Le Sac et la cendre
Soviet ?
— Il faudra bien qu’ils s’entendent un jour, dit un ouvrier. Seulement, les bourgeois, avec Rodzianko et Milioukoff, veulent maintenir le régime en proclamant un autre empereur, et, nous autres, nous exigeons la fin de la guerre et l’établissement d’une république sociale. Ça fait une sacrée différence ! Comme nous sommes les plus nombreux, nous finirons par avoir raison. Je vous apporte un nouveau texte, rédigé par Soukhanoff.
— Donnez-le directement à l’atelier. Je le verrai plus tard sur épreuves, dit Kisiakoff, car il entendait corner dans la rue.
Le camion venait d’arriver. Une dizaine de soldats en armes étaient parqués, côte à côte, dans la caisse arrière. Kisiakoff jeta l’adresse au chauffeur et se hissa sur la plateforme, en soufflant avec effort.
— Alors, comme ça, camarade, dit le caporal qui commandait la patrouille, on va encore arrêter un traître ?
— Oui, un agent de l’Okhrana, Probosséloff. Il est vendeur de cierges à l’église. Un petit vieux, avec une barbiche de chèvre. Vous le reconnaîtrez facilement.
— Se cacher derrière les icônes pour trahir le peuple, ce n’est pas bien, dit le caporal en fronçant avec gravité son visage violet de froid. On devrait toujours se méfier de ces croqueurs d’hosties.
Le camion roulait vite en tressautant sur les ornières de neige. Les joues des soldats vibraient au rythme des cahots. Ils avaient des regards hébétés de fatigue. Derrière leurs têtes, défilaient des façades de maisons peureuses, aux volets clos. Dans la rue, passaient des groupes d’ouvriers enrubannés de faveurs rouges. Quelquefois, ils hurlaient :
— Hourra ! Vive l’armée révolutionnaire !
— Hourra ! répondaient les soldats du camion, d’une voix lasse, enrouée.

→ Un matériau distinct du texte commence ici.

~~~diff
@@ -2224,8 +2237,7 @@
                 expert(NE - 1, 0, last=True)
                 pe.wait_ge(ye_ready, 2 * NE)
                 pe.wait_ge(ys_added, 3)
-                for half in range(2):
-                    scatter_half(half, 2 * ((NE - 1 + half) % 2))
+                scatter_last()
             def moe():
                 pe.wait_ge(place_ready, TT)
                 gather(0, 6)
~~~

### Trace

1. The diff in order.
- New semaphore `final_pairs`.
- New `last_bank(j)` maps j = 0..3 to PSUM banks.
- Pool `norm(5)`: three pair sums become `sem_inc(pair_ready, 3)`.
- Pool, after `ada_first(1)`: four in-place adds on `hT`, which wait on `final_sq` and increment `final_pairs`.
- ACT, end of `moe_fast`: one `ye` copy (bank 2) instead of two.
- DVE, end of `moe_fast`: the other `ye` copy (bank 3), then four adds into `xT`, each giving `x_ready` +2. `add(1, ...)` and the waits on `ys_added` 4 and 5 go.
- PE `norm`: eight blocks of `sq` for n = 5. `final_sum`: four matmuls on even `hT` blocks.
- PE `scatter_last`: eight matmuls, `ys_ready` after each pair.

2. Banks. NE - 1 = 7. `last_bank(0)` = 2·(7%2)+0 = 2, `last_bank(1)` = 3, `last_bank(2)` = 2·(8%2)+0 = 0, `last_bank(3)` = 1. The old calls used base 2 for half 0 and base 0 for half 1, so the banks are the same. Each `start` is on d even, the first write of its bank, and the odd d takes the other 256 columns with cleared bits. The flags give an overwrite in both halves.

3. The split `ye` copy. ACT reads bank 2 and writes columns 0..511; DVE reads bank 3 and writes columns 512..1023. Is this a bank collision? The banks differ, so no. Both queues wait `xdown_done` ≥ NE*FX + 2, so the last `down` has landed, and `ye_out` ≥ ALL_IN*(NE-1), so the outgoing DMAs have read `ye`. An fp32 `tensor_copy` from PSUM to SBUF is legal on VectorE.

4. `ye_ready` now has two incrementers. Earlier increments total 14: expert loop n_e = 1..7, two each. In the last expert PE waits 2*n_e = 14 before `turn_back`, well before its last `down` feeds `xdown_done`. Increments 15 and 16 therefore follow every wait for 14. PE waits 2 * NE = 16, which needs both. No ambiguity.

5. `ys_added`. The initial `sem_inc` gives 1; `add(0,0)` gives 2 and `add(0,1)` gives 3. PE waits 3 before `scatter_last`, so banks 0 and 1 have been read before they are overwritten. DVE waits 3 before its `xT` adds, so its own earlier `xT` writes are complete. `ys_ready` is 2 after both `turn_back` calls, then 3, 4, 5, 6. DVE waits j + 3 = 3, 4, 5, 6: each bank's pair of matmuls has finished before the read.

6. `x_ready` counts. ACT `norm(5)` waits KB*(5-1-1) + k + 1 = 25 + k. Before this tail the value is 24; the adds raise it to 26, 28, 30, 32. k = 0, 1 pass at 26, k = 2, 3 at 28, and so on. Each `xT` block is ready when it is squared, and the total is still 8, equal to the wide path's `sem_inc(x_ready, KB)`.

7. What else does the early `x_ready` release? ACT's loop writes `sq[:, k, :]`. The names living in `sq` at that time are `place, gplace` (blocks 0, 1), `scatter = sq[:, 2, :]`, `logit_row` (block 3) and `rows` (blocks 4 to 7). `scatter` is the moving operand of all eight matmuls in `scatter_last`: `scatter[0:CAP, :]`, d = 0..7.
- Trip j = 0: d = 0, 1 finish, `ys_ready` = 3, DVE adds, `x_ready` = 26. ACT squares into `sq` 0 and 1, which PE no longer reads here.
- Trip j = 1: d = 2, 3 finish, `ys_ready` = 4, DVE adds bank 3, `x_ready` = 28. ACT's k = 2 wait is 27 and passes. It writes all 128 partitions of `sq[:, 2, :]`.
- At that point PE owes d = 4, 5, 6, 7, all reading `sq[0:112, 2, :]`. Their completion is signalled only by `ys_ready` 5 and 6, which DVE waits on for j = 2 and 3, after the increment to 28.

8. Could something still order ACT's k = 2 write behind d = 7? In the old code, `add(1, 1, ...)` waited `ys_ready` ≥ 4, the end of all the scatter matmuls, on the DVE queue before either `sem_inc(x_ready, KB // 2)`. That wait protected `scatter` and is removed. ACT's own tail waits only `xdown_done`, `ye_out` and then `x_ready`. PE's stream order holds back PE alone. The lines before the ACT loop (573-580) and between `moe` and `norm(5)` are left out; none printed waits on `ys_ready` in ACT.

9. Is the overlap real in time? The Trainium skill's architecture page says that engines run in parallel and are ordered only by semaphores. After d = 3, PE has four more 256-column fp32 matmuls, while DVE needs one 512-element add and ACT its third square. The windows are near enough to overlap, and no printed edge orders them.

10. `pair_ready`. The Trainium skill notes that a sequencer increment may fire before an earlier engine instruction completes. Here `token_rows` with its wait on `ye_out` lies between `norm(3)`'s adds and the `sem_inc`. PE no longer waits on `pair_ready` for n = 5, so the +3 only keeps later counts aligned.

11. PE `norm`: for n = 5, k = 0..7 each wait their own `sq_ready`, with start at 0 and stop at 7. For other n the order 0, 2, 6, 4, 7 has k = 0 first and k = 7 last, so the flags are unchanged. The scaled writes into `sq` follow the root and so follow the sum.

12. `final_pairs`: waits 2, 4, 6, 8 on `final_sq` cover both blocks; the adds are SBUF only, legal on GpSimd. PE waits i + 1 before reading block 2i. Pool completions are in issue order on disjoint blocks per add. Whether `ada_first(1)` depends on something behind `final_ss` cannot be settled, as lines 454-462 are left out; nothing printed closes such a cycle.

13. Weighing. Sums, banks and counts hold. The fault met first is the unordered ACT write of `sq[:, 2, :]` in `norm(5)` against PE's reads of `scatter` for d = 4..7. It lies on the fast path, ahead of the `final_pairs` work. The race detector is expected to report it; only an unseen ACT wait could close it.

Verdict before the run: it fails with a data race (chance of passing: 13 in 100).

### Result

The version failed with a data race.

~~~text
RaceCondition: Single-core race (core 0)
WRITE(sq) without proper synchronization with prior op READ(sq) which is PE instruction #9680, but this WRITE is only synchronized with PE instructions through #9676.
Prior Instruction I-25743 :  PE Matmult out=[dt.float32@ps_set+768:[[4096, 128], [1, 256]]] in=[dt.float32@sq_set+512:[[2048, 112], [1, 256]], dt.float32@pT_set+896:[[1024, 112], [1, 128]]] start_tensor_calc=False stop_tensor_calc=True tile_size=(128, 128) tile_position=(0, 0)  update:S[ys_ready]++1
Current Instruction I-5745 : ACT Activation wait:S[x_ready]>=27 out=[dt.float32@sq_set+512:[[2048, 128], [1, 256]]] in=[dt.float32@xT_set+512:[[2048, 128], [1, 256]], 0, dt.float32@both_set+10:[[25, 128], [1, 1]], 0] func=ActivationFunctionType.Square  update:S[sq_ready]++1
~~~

Kisiakoff criait avec eux.
Le camion s’arrêta enfin devant une petite église, aux dômes bleuâtres, accroupie dans la neige d’un jardin.
— C’est ici, dit Kisiakoff.
Les soldats descendirent un à un, lourdement, dans un bruit de ferraille.
— Vous venez avec nous, camarade ? demanda le caporal.
— Non, dit Kisiakoff. Cela donnerait l’éveil. J’attendrai ici.
En groupe compact, les hommes franchirent la grille et s’immobilisèrent au centre du jardin. Kisiakoff les vit discuter avec animation. Ils ne paraissaient pas d’accord. Ils rechignaient devant l’ouvrage. Enfin, cinq d’entre eux se dirigèrent vers le bâtiment de l’administration. Les cinq autres retirèrent leurs bonnets et pénétrèrent dans l’église. Kisiakoff poussa un profond soupir et croisa ses mains sur son ventre. Il lui semblait soudain que toute la révolution se ramenait à cet événement infime : la « liquidation » d’un témoin gênant. Un claquement gras retentit dans sa gorge, comme le début d’un rire. Plus la foule envahissait sa vie, plus il sentait se confirmer en lui la merveilleuse possibilité d’être seul. Plus on parlait autour de lui d’équité et de liberté sociale, plus il devinait proche l’instant de la bestialité. Kisiakoff était aimable à Dieu, il le savait depuis longtemps. Mais jamais, comme en cette minute, il n’avait éprouvé l’encouragement que Dieu réservait à ses moindres pensées. Quoi qu’il fît, désormais, Dieu ne pourrait se passer de lui, se retrancher de lui. Dieu était à sa merci, hypnotisé, subjugué par sa façon de tenir la scène. Quelques secondes encore, et on allait tirer le bonhomme à la barbiche de chèvre hors de sa niche de cierges et d’hosties, le traîner vers une cour obscure, le juger, le fusiller. Et Kisiakoff aurait une mort sur la conscience. Il s’avança vers la grille. Des femmes s’étaient massées aux abords du jardin. Elles marmonnaient :
— Paraît qu’on perquisitionne à l’église !
— Quelle horreur ! Ils ne respectent rien !
— C’est sûrement le père Pimène qu’ils vont arrêter, ces barbares !
— Ou le sacristain. C’est un ivrogne.
— Ils se soucient bien des ivrognes, commère. Eux-mêmes sont des ivrognes…
Enfin, les soldats reparurent, poussant devant eux un gros bonhomme chauve aux yeux épouvantés.
— Le vendeur de cierges s’est enfui ce matin, à l’aube, dit le caporal. On a pris le comptable. Il pourra toujours nous renseigner.